§ **Work instructions**:
In the entries below, the lines from the one with "slot k%3 is" through the one with "6. The last" are to be copied exactly; both ends count.

** Exercise inputs follows **

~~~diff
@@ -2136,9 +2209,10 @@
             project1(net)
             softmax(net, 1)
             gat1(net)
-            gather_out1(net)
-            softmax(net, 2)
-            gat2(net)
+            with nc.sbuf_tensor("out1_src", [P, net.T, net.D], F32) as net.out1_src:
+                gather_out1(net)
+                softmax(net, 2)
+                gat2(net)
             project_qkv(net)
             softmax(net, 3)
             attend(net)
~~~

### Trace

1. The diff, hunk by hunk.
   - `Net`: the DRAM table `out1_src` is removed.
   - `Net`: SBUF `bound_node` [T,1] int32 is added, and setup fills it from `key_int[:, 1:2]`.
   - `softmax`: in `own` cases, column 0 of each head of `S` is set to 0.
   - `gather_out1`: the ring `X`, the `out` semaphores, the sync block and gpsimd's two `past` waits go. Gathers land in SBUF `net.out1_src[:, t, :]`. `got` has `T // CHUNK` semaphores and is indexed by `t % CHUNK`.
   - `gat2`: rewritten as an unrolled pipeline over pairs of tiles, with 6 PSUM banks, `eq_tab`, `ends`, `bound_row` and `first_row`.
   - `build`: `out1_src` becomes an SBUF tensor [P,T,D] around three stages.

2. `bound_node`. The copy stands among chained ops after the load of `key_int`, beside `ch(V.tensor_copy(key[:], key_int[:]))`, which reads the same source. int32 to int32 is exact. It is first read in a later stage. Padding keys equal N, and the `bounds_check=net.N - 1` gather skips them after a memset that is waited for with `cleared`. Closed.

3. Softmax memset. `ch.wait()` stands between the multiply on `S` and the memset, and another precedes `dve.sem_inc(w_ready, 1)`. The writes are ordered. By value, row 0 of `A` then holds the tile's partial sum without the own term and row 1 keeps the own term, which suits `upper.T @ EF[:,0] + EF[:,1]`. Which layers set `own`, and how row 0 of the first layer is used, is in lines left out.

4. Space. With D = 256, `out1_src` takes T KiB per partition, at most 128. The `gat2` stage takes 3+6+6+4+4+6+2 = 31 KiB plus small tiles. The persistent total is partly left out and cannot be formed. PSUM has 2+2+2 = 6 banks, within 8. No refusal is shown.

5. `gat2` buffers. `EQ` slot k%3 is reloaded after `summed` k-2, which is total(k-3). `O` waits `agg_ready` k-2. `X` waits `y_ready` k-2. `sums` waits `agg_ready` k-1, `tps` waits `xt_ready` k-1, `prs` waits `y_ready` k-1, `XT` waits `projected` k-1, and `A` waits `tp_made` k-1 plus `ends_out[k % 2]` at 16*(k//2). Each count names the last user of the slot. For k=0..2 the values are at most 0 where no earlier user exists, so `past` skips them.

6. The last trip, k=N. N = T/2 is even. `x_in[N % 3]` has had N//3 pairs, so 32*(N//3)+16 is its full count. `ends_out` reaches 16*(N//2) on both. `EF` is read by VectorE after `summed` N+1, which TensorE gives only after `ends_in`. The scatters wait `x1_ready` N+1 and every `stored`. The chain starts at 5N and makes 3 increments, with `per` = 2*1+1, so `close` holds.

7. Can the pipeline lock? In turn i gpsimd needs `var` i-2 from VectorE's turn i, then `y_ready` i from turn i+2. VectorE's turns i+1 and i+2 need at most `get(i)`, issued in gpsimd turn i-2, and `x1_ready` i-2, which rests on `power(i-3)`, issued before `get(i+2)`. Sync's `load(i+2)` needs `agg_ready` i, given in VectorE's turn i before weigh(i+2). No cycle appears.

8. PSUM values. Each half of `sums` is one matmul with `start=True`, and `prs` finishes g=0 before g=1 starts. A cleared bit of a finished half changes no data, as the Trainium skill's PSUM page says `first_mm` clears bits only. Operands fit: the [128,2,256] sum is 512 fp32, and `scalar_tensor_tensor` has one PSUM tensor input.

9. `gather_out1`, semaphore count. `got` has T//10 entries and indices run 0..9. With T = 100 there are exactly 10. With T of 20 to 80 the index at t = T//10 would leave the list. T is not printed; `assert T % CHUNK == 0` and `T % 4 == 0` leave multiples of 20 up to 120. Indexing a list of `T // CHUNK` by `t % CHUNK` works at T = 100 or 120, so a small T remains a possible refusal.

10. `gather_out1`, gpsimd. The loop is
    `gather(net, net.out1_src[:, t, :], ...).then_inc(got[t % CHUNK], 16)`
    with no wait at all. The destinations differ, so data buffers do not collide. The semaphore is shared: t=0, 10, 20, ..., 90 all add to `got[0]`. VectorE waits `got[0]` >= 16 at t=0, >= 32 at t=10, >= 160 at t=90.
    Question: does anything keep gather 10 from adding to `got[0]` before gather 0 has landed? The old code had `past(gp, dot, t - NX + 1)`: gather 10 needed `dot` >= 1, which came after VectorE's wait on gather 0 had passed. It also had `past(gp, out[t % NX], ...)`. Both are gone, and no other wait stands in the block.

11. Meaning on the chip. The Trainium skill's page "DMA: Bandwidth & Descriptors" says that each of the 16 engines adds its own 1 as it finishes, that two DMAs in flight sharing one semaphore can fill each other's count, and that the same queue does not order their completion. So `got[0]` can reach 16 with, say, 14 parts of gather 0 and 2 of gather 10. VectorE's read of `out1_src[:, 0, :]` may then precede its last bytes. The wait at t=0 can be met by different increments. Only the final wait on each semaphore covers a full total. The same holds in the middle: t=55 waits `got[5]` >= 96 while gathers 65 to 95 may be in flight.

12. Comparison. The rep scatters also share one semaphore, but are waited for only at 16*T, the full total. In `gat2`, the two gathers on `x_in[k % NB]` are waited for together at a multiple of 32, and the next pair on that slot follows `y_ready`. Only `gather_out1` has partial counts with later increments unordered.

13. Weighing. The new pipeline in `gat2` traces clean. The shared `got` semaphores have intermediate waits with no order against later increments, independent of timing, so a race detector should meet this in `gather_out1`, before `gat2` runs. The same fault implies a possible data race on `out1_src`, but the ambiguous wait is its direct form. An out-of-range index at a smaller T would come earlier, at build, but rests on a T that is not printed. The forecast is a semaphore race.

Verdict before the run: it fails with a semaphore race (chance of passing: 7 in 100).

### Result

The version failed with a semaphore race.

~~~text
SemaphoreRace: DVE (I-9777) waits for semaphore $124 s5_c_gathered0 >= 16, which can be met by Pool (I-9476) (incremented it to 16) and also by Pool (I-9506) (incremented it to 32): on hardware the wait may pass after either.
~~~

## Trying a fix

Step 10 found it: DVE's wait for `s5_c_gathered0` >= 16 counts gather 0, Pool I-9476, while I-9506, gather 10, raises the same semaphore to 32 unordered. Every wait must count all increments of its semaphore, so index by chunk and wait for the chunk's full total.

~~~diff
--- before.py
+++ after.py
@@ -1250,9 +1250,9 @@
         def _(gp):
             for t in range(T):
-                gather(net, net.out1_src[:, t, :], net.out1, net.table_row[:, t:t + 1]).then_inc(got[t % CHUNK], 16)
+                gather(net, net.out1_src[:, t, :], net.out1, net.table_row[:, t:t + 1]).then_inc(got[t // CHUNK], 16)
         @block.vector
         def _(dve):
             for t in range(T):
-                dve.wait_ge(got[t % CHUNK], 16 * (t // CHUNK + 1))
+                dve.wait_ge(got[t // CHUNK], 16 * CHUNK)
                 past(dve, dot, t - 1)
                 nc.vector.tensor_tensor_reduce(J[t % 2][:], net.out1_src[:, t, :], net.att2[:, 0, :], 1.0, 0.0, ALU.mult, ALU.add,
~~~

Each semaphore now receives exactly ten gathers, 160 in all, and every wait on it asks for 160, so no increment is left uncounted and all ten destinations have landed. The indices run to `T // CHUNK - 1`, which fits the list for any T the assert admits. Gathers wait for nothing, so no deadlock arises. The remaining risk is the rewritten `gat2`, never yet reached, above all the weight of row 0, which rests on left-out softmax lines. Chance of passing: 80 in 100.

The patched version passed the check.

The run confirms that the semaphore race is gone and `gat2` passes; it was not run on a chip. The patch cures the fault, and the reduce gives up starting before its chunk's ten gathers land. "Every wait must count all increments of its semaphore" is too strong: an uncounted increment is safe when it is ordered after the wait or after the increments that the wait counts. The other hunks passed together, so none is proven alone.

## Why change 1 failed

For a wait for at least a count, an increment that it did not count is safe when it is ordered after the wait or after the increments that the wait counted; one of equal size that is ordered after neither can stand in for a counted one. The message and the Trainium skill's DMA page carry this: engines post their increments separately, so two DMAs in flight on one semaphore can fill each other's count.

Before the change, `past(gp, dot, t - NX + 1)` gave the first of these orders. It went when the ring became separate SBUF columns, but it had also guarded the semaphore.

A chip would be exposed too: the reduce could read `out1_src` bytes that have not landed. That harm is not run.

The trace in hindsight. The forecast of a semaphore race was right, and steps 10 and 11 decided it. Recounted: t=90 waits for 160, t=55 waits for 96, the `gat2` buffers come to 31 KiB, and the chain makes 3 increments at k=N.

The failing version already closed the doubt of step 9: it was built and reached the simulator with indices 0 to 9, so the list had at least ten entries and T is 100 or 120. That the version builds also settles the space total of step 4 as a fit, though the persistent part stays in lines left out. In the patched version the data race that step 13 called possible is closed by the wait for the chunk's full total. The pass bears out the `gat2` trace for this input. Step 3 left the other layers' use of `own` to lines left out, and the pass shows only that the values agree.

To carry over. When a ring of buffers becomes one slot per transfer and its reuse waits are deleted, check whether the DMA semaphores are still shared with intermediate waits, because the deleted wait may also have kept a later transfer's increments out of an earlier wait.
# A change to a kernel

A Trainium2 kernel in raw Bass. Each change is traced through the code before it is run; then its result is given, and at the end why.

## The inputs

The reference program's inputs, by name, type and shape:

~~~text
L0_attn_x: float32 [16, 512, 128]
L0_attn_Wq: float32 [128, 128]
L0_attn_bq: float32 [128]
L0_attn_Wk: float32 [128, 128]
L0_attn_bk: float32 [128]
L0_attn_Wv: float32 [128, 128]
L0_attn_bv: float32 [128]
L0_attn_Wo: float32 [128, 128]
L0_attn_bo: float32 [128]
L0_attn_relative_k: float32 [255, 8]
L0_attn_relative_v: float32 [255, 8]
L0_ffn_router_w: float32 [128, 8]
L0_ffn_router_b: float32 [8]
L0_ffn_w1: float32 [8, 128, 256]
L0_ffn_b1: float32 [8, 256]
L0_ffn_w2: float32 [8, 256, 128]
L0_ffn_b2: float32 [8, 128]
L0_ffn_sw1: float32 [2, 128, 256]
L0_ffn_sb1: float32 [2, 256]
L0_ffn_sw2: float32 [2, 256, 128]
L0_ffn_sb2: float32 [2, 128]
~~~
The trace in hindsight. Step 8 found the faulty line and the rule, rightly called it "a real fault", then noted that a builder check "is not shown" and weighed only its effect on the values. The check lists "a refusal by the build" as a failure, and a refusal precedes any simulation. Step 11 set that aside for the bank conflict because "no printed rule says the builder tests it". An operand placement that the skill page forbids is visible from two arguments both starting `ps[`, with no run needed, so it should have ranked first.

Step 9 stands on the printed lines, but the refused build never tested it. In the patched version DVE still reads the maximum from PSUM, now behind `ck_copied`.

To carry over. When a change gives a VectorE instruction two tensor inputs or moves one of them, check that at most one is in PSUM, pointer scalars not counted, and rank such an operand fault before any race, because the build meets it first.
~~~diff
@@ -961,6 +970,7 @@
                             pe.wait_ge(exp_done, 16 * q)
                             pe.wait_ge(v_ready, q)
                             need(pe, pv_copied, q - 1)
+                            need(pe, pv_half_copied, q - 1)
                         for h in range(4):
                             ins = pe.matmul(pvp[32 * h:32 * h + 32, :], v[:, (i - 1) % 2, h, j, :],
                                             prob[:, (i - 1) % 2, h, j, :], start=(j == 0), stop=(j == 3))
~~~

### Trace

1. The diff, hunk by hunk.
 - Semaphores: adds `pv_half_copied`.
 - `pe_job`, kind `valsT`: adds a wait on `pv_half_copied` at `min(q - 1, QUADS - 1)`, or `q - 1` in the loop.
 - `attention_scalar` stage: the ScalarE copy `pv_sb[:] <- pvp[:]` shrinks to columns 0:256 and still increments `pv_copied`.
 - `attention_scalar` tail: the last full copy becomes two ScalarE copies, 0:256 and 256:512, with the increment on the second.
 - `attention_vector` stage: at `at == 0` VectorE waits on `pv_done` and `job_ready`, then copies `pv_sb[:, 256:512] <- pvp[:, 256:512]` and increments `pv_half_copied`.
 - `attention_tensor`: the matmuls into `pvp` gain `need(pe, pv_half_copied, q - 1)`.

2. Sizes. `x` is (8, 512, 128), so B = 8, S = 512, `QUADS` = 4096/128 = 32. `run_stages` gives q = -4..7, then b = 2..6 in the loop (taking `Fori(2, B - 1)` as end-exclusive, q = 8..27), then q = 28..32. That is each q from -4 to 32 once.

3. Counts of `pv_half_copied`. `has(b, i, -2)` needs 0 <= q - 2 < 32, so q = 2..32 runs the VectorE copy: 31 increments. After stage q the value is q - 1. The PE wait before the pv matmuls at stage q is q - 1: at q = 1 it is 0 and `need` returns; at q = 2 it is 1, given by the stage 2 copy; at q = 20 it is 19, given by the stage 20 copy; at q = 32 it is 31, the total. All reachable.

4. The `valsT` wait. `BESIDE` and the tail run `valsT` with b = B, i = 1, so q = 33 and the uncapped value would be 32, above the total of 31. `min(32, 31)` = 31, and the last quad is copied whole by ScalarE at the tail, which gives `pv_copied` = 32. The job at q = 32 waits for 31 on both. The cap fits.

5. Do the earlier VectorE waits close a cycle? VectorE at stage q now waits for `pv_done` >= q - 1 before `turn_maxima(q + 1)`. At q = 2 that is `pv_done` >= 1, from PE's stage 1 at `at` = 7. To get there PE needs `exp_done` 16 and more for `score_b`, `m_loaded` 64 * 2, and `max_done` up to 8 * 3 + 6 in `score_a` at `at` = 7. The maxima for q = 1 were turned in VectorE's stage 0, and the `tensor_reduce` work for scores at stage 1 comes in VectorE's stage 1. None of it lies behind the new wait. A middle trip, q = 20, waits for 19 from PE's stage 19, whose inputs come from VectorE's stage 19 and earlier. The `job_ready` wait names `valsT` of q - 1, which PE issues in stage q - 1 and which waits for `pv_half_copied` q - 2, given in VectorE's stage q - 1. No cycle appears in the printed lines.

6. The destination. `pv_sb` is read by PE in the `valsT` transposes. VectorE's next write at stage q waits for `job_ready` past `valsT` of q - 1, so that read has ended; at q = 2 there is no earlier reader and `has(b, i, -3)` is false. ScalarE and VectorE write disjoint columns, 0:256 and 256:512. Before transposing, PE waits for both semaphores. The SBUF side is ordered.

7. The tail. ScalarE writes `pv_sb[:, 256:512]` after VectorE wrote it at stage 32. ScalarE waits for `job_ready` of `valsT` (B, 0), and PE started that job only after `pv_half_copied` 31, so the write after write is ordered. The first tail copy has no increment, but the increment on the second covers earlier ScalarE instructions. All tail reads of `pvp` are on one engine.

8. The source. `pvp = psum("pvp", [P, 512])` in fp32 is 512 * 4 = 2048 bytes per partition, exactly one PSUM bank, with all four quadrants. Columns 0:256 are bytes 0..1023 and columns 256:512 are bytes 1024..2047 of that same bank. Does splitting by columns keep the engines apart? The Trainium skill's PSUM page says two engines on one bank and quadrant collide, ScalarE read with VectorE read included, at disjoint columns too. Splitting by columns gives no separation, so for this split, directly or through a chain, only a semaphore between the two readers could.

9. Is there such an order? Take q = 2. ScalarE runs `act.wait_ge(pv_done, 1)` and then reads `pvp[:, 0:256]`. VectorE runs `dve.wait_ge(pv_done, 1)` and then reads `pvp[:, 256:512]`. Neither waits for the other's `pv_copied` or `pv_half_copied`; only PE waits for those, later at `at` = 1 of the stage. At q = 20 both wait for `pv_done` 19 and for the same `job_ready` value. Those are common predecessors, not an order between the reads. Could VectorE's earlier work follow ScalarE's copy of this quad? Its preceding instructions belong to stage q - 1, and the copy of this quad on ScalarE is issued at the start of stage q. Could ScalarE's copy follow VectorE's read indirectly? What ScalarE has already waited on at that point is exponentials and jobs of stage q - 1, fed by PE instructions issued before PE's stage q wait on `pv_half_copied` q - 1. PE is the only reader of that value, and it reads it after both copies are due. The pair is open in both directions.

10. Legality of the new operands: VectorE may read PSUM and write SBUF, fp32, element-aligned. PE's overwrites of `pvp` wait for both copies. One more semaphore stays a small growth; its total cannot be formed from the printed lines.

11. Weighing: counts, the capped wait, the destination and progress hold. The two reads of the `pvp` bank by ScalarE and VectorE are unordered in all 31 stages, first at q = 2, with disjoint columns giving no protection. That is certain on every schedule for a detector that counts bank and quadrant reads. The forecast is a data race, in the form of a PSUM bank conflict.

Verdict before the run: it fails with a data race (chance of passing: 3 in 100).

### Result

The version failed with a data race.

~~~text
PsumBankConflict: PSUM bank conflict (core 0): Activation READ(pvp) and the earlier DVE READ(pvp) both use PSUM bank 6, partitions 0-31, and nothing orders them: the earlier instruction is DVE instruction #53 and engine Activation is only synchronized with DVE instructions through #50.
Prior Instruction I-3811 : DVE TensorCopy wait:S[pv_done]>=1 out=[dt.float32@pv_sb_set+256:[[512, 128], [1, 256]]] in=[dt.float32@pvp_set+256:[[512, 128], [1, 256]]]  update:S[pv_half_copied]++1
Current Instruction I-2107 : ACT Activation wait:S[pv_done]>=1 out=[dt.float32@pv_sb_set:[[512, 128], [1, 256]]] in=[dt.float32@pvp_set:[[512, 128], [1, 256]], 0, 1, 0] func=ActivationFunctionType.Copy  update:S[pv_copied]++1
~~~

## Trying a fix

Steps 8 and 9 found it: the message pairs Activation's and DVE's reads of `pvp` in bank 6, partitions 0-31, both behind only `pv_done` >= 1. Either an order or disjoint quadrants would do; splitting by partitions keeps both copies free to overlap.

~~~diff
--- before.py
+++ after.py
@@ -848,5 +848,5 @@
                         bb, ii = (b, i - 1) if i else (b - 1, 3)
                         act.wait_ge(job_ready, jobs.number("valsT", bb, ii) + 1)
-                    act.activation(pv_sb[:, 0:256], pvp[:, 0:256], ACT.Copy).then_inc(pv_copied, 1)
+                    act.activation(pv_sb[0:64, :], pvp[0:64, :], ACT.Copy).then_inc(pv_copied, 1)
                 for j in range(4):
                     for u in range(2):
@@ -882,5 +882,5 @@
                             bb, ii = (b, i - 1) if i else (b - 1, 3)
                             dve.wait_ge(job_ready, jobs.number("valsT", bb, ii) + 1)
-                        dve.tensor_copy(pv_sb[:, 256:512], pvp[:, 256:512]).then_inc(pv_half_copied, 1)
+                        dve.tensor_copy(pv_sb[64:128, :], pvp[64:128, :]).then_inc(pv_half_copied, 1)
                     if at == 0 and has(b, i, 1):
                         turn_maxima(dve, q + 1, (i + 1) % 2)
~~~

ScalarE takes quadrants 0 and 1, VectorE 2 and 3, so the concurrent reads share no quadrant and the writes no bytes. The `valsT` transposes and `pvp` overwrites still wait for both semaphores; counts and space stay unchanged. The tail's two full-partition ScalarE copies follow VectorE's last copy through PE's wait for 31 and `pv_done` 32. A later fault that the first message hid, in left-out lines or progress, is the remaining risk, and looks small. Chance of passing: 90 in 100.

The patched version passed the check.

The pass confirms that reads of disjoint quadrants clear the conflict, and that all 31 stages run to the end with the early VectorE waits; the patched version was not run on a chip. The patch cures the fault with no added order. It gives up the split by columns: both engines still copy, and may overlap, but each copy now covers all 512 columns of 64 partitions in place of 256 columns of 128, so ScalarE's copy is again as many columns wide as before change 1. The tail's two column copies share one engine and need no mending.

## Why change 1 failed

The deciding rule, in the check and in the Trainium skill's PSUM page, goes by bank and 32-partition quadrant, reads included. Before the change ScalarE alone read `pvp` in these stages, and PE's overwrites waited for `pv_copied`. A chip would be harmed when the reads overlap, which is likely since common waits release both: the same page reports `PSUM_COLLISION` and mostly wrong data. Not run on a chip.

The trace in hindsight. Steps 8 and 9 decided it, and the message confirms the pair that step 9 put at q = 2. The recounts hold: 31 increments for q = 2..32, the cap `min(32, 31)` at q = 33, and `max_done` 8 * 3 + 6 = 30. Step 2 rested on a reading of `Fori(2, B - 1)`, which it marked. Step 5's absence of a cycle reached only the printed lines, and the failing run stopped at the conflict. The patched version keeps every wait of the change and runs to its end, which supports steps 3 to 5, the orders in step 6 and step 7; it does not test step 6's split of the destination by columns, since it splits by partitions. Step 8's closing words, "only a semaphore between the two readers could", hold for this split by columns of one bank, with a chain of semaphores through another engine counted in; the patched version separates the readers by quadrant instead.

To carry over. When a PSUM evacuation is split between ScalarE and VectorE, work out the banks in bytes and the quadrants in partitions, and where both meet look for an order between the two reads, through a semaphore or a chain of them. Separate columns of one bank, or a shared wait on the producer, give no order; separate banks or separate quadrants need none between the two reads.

** End of Exercise inputs **

§ **Answer to the exercise**:
5. `gat2` buffers. `EQ` slot k%3 is reloaded after `summed` k-2, which is total(k-3). `O` waits `agg_ready` k-2. `X` waits `y_ready` k-2. `sums` waits `agg_ready` k-1, `tps` waits `xt_ready` k-1, `prs` waits `y_ready` k-1, `XT` waits `projected` k-1, and `A` waits `tp_made` k-1 plus `ends_out[k % 2]` at 16*(k//2). Each count names the last user of the slot. For k=0..2 the values are at most 0 where no earlier user exists, so `past` skips them.

6. The last trip, k=N. N = T/2 is even. `x_in[N % 3]` has had N//3 pairs, so 32*(N//3)+16 is its full count. `ends_out` reaches 16*(N//2) on both. `EF` is read by VectorE after `summed` N+1, which TensorE gives only after `ends_in`. The scatters wait `x1_ready` N+1 and every `stored`. The chain starts at 5N and makes 3 increments, with `per` = 2*1+1, so `close` holds.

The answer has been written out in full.